Foi aqui que parei de escrever. E então, decidi mudar meus métodos.
Até esse ponto, meus métodos eram, como posso dizer, semelhantes a simplesmente colocar trilhos de trem no chão. Funcionava bem para o que era, mas agora que estou aqui, há uma montanha à frente. Uma montanha íngreme demais para que se construa um caminho assim, de qualquer jeito. Portanto, decidi cavar um túnel através dela.
Se o conceito chamado precisão deve ser entendido como a mesma precisão que provas usadas em tribunal devem ter, o que estou escrevendo não busca precisão de forma alguma. Na verdade, o resultado da minha escrita é absolutamente impreciso. Meu objetivo é, em vez disso, fidelidade. Não à verdade, porém, mas a mim mesmo. No sentido de que é impreciso, estou contando uma mentira.
Mentiras, quando contadas, voltam para te morder. Isso é verdade. Ainda assim, as mentiras que conto aqui não vão me trair. Tanto as inúmeras mentiras escondidas, quanto as mentiras elaboradas que escrevi como túneis metafóricos para abrir caminho; todas são leais a mim.
Pois bem, entremos no túnel. Neste túnel, eu me tornarei Hasegawa Yukari, o príncipe charmoso.
*
Olá, Junko. Faz tempo, não é?
É uma sensação estranha se reunir com você desta forma. Por que, antes que eu percebesse, eu não era mais humano. Você pode imaginar minha surpresa?
Eu não sou humano. Sou um estereótipo. Apenas um entre muitos na sua cabeça: um príncipe charmoso. Por enquanto, de qualquer forma. Tenho certeza de que, à medida que passarmos por este túnel, me transformarei em outra coisa. Junko, rezo para que você alcance esse ponto.
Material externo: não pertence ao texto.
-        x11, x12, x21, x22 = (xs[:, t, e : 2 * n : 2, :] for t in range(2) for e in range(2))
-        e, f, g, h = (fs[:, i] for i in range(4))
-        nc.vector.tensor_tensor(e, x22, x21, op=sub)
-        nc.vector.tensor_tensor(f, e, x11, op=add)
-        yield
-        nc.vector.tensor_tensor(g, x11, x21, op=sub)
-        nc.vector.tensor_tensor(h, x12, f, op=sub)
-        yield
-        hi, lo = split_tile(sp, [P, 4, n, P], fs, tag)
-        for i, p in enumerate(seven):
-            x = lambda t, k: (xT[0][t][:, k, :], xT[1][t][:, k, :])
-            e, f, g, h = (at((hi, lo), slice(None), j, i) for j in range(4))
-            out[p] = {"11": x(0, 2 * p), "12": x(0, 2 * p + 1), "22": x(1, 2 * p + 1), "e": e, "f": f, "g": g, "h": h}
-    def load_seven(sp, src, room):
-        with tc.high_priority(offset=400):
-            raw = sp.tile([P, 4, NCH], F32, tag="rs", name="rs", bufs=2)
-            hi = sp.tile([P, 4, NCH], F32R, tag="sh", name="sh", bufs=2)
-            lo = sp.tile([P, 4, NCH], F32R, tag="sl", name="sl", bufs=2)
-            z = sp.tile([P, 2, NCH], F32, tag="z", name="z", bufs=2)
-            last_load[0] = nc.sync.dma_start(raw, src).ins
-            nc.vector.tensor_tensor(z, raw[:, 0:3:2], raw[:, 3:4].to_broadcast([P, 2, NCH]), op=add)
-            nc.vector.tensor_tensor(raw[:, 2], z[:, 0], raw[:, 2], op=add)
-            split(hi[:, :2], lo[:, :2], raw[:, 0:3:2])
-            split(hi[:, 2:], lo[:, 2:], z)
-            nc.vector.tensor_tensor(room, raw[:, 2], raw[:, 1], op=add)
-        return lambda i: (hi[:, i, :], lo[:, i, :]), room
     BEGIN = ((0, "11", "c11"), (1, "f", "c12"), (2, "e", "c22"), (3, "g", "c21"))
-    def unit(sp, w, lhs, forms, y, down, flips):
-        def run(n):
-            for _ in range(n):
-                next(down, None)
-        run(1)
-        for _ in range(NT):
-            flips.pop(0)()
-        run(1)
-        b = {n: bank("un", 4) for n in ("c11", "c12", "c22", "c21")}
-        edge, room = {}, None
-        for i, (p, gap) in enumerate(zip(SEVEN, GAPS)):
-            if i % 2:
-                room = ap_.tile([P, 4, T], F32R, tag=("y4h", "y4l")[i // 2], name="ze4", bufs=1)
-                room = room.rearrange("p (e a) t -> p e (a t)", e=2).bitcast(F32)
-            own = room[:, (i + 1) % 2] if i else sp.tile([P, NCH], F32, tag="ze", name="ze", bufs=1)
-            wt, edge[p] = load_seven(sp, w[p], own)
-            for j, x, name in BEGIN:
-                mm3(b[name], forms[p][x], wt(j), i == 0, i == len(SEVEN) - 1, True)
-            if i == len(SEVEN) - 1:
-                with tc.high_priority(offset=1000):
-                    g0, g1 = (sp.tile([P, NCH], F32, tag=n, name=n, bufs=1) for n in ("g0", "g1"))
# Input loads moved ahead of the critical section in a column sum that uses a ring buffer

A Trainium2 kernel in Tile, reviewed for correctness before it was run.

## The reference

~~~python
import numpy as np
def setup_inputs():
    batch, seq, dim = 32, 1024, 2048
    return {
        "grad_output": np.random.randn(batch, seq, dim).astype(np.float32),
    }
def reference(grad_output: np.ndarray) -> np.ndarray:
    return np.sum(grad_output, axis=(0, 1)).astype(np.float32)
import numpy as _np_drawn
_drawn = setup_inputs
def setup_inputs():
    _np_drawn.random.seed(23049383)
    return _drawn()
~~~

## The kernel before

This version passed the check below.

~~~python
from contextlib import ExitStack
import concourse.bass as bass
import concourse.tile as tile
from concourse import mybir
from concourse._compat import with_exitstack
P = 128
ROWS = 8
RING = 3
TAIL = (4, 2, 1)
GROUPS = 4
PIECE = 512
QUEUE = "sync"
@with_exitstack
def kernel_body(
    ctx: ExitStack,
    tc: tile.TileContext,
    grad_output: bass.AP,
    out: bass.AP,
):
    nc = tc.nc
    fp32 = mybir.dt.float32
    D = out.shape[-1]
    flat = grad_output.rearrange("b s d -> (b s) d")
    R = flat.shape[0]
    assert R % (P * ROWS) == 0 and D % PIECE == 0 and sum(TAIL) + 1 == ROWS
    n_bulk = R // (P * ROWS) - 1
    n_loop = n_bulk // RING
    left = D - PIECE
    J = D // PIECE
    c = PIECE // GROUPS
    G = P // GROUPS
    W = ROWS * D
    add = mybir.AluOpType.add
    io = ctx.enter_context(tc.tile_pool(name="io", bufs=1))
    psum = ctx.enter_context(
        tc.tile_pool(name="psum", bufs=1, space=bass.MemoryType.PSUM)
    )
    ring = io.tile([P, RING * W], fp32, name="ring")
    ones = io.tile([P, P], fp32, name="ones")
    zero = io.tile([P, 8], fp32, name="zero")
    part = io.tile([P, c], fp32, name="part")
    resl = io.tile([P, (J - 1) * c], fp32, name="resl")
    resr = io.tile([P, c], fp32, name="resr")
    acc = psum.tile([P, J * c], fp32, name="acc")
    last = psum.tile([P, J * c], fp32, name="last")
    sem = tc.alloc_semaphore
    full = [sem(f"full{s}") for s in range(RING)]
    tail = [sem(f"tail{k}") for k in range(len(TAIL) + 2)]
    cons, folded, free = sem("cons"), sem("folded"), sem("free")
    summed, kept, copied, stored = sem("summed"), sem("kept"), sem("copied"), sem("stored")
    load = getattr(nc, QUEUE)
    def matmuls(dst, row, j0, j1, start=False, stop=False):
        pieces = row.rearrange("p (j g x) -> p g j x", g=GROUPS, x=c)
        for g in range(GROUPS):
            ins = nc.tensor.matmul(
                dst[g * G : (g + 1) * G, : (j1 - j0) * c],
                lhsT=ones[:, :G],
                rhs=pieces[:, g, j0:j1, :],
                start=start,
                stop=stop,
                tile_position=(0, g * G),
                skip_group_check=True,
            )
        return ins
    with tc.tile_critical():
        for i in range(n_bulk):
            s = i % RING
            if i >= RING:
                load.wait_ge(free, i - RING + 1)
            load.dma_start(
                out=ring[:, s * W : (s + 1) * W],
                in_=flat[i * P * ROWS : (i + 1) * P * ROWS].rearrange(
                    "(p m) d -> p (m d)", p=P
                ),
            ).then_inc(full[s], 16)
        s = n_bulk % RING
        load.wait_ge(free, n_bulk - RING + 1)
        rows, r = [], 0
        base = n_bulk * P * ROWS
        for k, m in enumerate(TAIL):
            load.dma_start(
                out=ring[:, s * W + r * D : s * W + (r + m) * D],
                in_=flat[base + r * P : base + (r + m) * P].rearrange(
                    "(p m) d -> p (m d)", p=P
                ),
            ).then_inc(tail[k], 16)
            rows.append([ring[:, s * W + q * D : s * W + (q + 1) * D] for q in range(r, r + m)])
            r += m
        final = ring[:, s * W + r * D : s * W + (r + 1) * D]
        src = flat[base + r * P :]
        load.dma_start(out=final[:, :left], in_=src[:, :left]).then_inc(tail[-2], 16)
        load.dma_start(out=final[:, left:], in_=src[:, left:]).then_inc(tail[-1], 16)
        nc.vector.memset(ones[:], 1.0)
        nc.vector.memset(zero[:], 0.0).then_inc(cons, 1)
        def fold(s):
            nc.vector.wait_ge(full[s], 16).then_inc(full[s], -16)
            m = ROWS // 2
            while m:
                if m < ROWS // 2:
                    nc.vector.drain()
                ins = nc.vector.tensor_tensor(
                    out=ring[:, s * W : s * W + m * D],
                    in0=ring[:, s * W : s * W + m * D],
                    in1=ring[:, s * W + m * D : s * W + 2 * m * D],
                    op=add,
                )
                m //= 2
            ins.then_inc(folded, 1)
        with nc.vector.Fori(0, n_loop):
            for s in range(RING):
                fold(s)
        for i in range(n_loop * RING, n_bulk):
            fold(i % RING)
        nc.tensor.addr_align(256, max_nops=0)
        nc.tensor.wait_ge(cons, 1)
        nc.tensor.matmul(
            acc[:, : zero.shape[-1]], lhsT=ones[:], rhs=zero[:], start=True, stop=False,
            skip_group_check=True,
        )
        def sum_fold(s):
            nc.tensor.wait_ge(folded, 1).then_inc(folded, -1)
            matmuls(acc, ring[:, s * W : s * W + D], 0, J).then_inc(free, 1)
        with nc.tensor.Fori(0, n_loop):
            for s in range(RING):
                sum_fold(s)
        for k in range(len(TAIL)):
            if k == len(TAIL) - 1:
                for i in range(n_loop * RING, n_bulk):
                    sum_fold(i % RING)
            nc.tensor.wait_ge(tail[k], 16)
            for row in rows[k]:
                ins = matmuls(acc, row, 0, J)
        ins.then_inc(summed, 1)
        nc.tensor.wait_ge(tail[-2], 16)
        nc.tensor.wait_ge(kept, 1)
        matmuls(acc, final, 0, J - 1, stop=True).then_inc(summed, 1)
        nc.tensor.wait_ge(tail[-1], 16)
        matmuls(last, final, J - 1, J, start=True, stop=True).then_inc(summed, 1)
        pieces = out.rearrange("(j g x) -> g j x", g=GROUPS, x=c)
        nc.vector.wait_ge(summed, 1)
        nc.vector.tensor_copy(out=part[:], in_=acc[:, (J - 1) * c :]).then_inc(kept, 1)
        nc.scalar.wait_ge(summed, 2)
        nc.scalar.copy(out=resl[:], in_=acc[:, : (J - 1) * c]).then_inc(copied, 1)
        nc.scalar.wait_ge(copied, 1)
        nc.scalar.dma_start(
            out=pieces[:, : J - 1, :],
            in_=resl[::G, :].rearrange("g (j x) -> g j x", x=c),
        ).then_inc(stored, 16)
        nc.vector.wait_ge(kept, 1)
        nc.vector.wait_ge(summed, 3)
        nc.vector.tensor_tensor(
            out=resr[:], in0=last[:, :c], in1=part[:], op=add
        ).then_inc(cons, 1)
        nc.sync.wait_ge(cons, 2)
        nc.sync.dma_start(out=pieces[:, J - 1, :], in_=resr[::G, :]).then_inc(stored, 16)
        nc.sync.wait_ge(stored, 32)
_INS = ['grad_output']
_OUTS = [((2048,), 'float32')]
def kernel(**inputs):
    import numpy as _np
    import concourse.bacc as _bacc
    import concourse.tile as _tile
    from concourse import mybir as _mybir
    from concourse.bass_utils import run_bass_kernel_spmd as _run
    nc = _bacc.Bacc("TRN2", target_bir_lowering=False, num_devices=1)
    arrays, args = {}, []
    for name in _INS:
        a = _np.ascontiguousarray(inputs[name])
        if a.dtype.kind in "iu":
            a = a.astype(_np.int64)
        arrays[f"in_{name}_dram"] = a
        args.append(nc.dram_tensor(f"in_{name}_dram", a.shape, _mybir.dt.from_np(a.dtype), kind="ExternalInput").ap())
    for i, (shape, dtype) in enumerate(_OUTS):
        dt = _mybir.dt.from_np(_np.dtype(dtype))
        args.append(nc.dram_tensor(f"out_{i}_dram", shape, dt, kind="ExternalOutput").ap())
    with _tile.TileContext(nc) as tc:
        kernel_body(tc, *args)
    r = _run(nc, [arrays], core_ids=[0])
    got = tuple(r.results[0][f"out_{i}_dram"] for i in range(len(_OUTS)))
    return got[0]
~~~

Isso é o suficiente para cumprimentos, receio. O assunto principal começa aqui.
Você quer que eu explique o significado daquela chave que lhe entreguei, “Por que o céu é azul?”, certo? Muito bem, vou escolher um bom ponto de partida.
Vamos ver. Sim, parece que o melhor ponto seria logo após minha transferência. Eram 15h, 8 de janeiro de 2009, na sala da Classe 1 do terceiro ano da Sama Seitaku Girls’ Private Academy
*
As duas alunas transferidas eram tão reservadas que nem os motivos da transferência contavam. A princípio, as pessoas pensaram que era brincadeira, mas logo entenderam que não era. Foi nessa situação que uma colega do terceiro ano, do grupo ao redor de Mana e eu, disse:
— Meio estranho, não acha?
Após um momento de silêncio, Mana respondeu:
— Para quem você está dizendo isso?
E então, todos ficaram em silêncio.
…O que você acha dessa troca de palavras? Parece simples, apenas uma pequena discussão. Mas, para Mana, tinha outro significado.
Pense no sentido literal das palavras usadas nessa troca.
Primeiro, temos que perguntar: o que significa “estranho”? Estranho significa “não normal”, mas o que é “normal”? “Média” tem uma definição matemática. “Normal”, por outro lado, não tem exigências concretas, não é? Não tem. É por isso que não há uma maneira lógica de julgar o que é “normal”. Podemos dizer que a média dos números naturais de 1 a 10 é 5,5, e isso seria lógico. Mas, se dissermos que os humanos normalmente vivem até cinquenta anos, há margem para discussão. Na realidade, essa afirmação é absolutamente falsa em países pobres da África.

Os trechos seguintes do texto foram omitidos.